▶ Required work: Please copy out all lines of the entries that contain the word "reference".

*** Opening of Data for this task ***

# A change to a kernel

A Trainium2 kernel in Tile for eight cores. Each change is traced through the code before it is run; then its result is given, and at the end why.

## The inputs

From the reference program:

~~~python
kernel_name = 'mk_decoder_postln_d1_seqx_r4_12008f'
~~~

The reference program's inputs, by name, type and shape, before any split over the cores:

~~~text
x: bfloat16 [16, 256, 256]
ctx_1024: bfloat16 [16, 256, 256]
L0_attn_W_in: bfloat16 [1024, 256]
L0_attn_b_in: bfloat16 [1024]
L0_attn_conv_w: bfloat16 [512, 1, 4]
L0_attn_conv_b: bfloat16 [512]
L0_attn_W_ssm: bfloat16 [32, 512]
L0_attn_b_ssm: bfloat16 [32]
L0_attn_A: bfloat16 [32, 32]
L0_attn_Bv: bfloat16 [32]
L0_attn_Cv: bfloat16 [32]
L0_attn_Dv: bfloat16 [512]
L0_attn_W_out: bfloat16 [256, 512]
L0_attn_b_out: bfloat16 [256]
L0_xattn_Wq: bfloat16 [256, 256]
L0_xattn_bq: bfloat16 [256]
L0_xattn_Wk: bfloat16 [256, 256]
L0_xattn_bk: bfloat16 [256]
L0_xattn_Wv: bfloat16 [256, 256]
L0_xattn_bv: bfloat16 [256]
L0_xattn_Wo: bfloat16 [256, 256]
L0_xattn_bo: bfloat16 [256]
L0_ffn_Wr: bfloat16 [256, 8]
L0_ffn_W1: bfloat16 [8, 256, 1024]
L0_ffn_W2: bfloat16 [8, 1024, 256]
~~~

*** Close of Data for this task ***

▶ Task output:
From the reference program:
The reference program's inputs, by name, type and shape, before any split over the cores:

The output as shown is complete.